Top left we have a denser harmonic accompaniment added to the main melody, but this does more than just add harmonies. It also modifies the text by raising some of the pitches along the way. B-flat is naturalized and G is sharpened, for instance. I'm not sure if these and other changes add up to an expression of D-minor in one of its forms. Melodic, probably. Looks more like an implied E major or G#m. But it could also be some exotic scale that I haven't learned yet, like Dorian or Phrygian (or some other term that sounds like it belongs in Aristotle's Poetics.) Below that is a neat thirds section that I've already begun to be able to play pretty fast. Oh for the day my speed on the rest of the sections finally catch up!

The text pictured right is a strange, slowing and dissonant section, which provides another good velocity workout because the semiquaver thirds double the already significant speed. It also provides a good exercise in finger control, because the second and third fingers, used to playing trills or fully consecutive passages in both directions, tend to want to play another C after that final B-flat (right hand). I have to force my fingers not to do that, and it's good for them. The C actually does get played, but not for another two beats, and the B is held for the duration.

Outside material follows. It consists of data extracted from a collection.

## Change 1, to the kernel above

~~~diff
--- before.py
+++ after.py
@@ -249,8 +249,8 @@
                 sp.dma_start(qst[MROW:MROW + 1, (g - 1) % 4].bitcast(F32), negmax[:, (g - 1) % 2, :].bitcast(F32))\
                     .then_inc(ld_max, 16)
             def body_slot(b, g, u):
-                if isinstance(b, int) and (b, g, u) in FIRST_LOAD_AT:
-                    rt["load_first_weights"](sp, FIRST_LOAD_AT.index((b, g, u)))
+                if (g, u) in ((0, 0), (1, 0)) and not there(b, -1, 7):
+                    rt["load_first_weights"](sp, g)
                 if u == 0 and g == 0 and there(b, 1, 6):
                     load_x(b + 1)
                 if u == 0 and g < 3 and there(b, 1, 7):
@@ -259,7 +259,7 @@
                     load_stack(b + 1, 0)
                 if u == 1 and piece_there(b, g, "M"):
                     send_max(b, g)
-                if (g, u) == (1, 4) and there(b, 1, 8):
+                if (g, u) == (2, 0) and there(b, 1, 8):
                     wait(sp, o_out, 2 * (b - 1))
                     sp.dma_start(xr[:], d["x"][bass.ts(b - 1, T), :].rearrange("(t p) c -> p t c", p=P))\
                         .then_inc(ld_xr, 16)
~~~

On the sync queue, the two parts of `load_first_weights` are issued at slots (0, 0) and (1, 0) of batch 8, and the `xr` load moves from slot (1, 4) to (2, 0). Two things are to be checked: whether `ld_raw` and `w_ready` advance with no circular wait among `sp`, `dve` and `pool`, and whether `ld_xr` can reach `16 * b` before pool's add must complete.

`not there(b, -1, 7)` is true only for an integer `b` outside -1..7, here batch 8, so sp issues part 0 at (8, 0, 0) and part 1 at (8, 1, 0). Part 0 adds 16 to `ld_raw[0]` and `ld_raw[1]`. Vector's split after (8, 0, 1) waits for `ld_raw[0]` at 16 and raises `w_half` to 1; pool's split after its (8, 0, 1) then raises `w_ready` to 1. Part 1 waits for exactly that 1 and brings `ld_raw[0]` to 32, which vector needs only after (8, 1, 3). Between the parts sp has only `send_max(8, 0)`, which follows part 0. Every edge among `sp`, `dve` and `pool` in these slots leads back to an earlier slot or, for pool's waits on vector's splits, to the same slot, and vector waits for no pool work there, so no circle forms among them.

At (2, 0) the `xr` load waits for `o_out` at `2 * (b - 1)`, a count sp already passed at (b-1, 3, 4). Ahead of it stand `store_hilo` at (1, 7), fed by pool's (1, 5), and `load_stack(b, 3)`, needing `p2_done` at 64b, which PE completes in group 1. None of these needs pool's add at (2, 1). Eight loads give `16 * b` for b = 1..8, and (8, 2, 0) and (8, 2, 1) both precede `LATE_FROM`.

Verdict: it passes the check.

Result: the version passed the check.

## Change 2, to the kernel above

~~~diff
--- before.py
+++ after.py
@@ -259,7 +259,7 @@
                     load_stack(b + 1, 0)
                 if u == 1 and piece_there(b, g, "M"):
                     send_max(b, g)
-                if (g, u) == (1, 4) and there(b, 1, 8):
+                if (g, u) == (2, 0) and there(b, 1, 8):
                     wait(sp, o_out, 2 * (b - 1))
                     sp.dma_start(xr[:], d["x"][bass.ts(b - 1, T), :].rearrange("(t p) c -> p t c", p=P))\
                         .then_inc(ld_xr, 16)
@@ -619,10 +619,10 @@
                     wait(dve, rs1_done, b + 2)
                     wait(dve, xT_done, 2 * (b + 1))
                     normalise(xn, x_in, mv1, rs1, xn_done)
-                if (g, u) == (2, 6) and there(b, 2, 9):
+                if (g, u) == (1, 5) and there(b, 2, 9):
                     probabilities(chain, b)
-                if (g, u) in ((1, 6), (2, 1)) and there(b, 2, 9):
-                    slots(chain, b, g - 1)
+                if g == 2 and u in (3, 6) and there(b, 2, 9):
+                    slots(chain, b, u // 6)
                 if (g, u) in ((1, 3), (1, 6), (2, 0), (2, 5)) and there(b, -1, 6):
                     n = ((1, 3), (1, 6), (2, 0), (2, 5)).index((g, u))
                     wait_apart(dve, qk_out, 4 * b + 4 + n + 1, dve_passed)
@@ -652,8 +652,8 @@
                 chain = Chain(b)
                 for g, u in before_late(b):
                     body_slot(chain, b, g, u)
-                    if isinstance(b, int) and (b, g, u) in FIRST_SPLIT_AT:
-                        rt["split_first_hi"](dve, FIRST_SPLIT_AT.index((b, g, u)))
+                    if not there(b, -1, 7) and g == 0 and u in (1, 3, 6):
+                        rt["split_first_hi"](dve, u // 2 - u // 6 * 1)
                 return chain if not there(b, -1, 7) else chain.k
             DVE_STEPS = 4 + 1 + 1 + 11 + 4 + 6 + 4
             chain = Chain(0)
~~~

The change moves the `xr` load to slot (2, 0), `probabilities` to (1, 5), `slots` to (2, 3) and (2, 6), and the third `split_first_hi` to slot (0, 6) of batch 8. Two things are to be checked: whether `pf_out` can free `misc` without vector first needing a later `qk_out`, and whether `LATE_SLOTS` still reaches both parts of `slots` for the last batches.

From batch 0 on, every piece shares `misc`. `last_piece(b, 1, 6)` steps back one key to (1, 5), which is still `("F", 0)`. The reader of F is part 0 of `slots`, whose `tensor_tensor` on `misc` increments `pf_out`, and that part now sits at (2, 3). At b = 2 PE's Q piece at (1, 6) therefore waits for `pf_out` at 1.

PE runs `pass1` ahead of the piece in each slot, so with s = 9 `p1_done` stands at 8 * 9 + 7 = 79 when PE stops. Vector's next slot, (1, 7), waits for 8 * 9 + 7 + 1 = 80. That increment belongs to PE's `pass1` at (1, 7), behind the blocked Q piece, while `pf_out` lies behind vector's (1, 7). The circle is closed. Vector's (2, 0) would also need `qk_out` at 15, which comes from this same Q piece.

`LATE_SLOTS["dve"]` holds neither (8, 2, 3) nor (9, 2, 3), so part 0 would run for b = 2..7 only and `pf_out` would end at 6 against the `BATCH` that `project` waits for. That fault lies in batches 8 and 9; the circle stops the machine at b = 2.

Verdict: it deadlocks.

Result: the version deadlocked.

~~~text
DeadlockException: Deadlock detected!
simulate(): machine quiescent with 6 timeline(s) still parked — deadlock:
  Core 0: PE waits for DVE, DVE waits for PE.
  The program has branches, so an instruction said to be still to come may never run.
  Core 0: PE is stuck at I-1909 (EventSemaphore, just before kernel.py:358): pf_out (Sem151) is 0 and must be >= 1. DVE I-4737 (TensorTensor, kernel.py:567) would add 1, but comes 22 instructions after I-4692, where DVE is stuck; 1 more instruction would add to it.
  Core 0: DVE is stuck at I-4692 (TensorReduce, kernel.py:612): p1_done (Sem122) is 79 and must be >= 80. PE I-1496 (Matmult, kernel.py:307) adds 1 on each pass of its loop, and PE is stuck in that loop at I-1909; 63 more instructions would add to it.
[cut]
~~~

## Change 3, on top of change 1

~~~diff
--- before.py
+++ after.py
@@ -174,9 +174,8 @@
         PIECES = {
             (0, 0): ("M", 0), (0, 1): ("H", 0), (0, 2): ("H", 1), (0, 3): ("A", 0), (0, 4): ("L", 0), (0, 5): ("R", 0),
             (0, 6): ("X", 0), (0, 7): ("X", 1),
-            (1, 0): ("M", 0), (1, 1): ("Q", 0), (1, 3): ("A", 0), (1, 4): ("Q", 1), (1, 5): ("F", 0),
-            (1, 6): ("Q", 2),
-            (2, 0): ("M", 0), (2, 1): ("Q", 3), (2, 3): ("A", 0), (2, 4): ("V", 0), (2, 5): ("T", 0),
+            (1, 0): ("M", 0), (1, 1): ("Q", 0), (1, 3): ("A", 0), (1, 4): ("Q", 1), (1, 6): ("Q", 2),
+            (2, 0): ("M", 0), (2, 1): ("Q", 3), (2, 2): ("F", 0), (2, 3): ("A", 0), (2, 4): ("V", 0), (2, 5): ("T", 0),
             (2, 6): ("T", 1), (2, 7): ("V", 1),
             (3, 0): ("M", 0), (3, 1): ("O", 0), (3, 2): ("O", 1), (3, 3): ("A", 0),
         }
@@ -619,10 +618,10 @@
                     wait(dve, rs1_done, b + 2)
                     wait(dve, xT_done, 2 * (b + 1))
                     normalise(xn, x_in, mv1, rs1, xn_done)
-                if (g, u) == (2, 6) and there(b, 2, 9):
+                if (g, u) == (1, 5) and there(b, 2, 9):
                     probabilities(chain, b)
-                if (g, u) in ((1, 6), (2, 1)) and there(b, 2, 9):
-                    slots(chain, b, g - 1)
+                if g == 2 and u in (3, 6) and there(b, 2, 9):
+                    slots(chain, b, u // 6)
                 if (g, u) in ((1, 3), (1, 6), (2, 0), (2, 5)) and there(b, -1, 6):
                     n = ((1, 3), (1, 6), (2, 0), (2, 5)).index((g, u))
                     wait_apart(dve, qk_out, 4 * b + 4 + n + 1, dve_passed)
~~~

Pictured top left is a slightly chromatic section that begins with the right hand leaping over an octave and then ends with both hands playing a dissonant melody in unison. This repeats again in C. The second is another triplet section that requires some fast hopping down the keyboard. These triplet groups are consecutive, but the next two following have a larger gap between the groups as this pattern simply repeats in a lower octave. A similar thing happens at the end of the song (bottom right pic), where two arpeggios (in F and C) are played in a specific pattern and then repeated twice in lower octaves. I've been working to get that part especially even and fluid, and its been improving so far. This is a song I'd definitely like to keep working on until I can play all the sections as fast as J. T. and Heller intended.


Alan Chan's rendition


Saturday, March 14, 2015

32. Minuet in G


Simplicity is the name of the game for Beethoven, it seems. I'm about to play another song by him that's also all about the simplicity of the theme. However, there's nothing simple about the fingering for the theme of this minuet. The alternation between finger groups 3-5, 2-4 and 1-5 is a little unorthodox and awkward, at least at first, and especially because of the way the second and fourth fingers have to sort of climb over the third and fifth to reach the A# and C#. And it is a little weird curving the hand inward to play B and D with 1-5, since the fingers are so far apart and the two notes so close together. But it works, and the hand has to fit itself to the music, right?

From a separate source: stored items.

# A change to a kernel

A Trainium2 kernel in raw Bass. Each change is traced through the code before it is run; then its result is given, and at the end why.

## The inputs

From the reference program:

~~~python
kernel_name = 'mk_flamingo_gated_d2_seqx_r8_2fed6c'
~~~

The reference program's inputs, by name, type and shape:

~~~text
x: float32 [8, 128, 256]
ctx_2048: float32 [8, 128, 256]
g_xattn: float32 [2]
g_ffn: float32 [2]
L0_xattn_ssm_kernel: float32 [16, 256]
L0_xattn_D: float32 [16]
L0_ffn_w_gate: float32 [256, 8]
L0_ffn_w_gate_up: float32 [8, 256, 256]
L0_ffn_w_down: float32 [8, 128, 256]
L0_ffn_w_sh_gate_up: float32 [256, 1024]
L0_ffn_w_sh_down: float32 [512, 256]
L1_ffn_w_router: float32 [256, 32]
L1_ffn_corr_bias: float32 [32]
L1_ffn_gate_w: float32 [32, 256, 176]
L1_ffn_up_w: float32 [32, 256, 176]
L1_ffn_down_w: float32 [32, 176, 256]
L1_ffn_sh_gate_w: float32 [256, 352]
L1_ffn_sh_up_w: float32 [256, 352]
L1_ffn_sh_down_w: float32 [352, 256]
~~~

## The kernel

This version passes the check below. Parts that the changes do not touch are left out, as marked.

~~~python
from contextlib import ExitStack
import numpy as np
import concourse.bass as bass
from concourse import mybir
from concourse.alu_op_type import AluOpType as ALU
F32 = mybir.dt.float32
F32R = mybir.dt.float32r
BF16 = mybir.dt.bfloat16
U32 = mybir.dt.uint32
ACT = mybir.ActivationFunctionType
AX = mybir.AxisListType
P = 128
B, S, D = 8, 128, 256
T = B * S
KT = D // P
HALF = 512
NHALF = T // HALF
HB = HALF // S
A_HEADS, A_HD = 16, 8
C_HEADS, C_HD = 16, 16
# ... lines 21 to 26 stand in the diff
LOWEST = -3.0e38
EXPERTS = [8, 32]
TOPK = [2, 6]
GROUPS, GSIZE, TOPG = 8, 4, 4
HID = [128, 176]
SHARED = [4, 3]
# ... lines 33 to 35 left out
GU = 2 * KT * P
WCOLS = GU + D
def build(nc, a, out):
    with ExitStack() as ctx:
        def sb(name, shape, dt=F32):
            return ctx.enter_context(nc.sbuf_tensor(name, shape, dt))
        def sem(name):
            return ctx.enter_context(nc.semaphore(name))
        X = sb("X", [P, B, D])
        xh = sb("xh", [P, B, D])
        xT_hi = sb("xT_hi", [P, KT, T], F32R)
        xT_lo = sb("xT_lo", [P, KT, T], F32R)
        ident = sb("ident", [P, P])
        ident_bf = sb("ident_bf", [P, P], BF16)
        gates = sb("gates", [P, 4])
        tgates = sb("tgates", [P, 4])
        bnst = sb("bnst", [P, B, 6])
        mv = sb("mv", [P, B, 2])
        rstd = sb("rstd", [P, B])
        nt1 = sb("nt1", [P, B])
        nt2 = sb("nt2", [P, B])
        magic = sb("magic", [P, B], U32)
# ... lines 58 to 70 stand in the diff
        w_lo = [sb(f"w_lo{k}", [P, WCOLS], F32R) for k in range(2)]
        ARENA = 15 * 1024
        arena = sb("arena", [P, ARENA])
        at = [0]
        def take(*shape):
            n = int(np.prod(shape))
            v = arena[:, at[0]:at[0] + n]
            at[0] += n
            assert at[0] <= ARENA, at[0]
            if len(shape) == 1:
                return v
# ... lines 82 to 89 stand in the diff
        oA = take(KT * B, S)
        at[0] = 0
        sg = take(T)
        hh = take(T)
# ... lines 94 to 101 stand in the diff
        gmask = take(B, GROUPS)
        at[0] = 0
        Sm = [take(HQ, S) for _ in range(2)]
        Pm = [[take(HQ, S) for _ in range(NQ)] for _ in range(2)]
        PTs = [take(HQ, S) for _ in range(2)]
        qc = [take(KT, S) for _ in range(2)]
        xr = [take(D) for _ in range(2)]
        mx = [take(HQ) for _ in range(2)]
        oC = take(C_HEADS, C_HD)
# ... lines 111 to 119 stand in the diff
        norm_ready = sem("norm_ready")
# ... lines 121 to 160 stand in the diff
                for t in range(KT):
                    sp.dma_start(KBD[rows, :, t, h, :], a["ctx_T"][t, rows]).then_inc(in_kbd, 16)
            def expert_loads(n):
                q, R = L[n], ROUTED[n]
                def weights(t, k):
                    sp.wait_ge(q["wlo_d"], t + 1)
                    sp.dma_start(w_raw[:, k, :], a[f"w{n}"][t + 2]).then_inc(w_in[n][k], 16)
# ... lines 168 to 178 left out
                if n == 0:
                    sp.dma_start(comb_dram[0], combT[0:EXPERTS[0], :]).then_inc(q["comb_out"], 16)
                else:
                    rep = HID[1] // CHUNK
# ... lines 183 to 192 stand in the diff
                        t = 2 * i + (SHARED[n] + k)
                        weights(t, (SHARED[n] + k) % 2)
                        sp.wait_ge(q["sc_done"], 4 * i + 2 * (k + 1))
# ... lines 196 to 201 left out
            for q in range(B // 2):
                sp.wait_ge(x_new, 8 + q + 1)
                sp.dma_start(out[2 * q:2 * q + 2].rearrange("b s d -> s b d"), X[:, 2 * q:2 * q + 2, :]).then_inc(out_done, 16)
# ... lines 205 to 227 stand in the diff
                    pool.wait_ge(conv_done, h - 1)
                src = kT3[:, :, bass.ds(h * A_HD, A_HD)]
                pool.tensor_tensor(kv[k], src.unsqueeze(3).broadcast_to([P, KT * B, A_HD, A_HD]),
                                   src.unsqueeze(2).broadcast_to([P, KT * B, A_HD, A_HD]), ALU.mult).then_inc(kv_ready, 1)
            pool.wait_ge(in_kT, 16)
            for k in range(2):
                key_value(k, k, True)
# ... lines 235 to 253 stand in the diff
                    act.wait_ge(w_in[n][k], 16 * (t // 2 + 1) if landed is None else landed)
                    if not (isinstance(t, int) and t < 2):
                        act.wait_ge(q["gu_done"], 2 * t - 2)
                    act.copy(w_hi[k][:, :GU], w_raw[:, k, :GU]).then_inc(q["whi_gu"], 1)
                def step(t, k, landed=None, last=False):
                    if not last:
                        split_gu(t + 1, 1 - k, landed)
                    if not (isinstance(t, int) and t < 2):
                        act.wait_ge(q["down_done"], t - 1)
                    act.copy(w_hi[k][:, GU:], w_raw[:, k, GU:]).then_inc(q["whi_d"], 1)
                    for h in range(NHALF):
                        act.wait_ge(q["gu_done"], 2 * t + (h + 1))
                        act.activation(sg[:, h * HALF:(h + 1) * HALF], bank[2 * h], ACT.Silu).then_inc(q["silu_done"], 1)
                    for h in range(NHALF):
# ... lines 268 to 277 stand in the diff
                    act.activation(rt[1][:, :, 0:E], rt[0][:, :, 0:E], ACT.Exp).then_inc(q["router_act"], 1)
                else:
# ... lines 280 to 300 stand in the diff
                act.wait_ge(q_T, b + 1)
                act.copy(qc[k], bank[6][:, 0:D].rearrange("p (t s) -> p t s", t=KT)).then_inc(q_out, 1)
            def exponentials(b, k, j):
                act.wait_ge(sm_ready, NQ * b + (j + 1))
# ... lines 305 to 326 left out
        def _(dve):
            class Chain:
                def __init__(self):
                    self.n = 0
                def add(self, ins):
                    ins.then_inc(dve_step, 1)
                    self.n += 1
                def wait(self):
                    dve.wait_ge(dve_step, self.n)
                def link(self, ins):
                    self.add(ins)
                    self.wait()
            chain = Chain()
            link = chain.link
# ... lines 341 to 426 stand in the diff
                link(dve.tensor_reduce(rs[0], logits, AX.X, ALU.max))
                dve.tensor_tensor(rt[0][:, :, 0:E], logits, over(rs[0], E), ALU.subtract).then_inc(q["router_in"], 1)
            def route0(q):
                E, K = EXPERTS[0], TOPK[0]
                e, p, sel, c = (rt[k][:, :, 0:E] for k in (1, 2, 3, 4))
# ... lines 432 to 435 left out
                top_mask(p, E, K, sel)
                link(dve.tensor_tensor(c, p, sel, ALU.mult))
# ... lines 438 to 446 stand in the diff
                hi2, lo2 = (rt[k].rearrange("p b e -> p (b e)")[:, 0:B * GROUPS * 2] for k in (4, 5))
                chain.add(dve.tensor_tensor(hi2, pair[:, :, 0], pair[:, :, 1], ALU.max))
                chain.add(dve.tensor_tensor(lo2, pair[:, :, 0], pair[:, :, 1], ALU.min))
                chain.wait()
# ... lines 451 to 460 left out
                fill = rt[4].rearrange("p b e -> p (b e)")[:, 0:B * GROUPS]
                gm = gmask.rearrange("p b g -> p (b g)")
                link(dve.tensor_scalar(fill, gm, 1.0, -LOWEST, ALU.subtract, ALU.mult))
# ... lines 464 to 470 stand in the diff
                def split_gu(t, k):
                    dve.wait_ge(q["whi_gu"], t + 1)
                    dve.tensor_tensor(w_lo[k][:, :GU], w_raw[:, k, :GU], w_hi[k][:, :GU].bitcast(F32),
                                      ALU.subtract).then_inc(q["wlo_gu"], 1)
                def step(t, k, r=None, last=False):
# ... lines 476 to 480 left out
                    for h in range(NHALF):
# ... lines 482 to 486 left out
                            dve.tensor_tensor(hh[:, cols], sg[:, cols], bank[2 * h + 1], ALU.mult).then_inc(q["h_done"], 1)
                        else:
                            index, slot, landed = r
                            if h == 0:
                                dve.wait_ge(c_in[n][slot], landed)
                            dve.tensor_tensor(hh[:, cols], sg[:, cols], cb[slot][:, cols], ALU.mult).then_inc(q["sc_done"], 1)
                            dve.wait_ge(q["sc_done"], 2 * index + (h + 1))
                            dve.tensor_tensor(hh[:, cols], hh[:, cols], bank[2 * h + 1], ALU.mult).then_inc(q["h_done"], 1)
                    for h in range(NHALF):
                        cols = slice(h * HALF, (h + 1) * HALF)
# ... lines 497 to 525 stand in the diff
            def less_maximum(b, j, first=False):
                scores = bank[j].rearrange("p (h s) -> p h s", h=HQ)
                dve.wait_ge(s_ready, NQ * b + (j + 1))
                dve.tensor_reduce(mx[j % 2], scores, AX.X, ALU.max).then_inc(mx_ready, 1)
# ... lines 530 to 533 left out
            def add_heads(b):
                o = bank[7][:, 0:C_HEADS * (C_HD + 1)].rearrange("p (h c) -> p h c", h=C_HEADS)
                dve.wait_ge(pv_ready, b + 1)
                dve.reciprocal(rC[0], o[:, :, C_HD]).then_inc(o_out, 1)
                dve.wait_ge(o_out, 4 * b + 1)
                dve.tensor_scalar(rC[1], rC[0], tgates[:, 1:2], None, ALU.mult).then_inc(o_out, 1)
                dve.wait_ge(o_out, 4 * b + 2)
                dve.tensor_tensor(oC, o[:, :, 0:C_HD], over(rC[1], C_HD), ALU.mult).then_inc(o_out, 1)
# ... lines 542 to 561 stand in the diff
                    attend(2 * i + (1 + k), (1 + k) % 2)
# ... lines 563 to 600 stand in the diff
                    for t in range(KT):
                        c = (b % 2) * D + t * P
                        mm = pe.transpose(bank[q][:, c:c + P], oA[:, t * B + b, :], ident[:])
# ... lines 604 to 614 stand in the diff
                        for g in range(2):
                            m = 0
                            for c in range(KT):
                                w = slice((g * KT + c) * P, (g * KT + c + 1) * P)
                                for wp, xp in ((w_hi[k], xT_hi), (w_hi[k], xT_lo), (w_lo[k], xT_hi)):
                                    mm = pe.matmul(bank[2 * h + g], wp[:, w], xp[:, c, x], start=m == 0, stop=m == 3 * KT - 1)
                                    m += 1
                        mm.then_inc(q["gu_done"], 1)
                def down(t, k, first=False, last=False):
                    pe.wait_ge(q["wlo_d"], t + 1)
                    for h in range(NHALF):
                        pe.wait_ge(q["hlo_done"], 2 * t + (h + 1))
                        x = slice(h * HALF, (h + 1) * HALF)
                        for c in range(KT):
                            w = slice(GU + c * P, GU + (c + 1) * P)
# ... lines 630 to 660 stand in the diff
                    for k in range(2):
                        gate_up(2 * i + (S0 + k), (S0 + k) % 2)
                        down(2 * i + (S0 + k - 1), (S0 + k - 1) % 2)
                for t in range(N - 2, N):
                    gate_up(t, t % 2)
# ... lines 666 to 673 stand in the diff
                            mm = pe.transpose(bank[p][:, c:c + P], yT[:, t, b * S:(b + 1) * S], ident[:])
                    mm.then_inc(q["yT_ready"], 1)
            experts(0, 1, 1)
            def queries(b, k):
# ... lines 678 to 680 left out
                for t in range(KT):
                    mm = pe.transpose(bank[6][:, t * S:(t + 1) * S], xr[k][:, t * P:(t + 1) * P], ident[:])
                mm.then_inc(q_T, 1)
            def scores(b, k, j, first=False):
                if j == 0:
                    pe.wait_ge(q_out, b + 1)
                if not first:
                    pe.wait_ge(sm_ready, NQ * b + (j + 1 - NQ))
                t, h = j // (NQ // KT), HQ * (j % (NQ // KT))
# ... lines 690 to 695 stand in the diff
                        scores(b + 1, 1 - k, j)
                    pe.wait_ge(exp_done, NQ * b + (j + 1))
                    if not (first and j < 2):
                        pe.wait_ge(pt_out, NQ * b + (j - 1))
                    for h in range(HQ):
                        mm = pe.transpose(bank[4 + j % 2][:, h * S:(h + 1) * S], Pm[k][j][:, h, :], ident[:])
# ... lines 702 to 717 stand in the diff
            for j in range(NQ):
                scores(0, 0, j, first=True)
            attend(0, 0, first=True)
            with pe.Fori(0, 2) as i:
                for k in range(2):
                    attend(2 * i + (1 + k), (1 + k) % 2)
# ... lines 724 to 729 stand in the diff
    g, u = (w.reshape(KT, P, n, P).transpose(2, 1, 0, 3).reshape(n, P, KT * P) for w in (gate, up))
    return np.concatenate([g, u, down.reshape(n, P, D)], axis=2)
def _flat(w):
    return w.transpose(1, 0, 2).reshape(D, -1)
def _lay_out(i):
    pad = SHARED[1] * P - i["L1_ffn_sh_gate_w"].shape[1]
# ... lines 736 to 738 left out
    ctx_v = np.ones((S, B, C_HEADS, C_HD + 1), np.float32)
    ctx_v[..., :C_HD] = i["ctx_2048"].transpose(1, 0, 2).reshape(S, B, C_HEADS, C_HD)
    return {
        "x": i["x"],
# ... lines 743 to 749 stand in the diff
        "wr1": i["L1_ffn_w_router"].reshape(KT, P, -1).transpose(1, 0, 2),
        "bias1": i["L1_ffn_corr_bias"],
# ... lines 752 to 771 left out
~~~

The section that follows has a very similar rhythm (not surprisingly), but with wider dyads that share the thumb between them. It's less awkward to execute than the opening and this is where we find an interesting chord progression in the left hand that sounds pretty awesome. See that F-natural octave in the middle of the second bar? It's the dominant 7th and leads from the tonic G to the C chord that follows. It was a familiar sound, and I was glad to see it in practice in a classical piece.

Next comes the polyphonic section that reminded me of Bach. It's interesting how closely Beethoven's era followed upon Bach's and yet how far apart they were in style. He's considered Romantic, like Liszt and Chopin, yet he's pretty close to Mozart in age and era. Mozart was born six years after J.S. Bach died and was about 14 when Beethoven was born. Give them a couple decades or so to grow and develop and in about 50 years we go through two periods. Still, the influences are apparent. This section provides a bit more work on hand independence... kind of. Actually, it was perhaps better as reading material since the notes actually follow the same path in each hand. You could say their derivatives are the same in every direction, so they pretty much work together. But there were other bars with other opportunities for hand and finger work.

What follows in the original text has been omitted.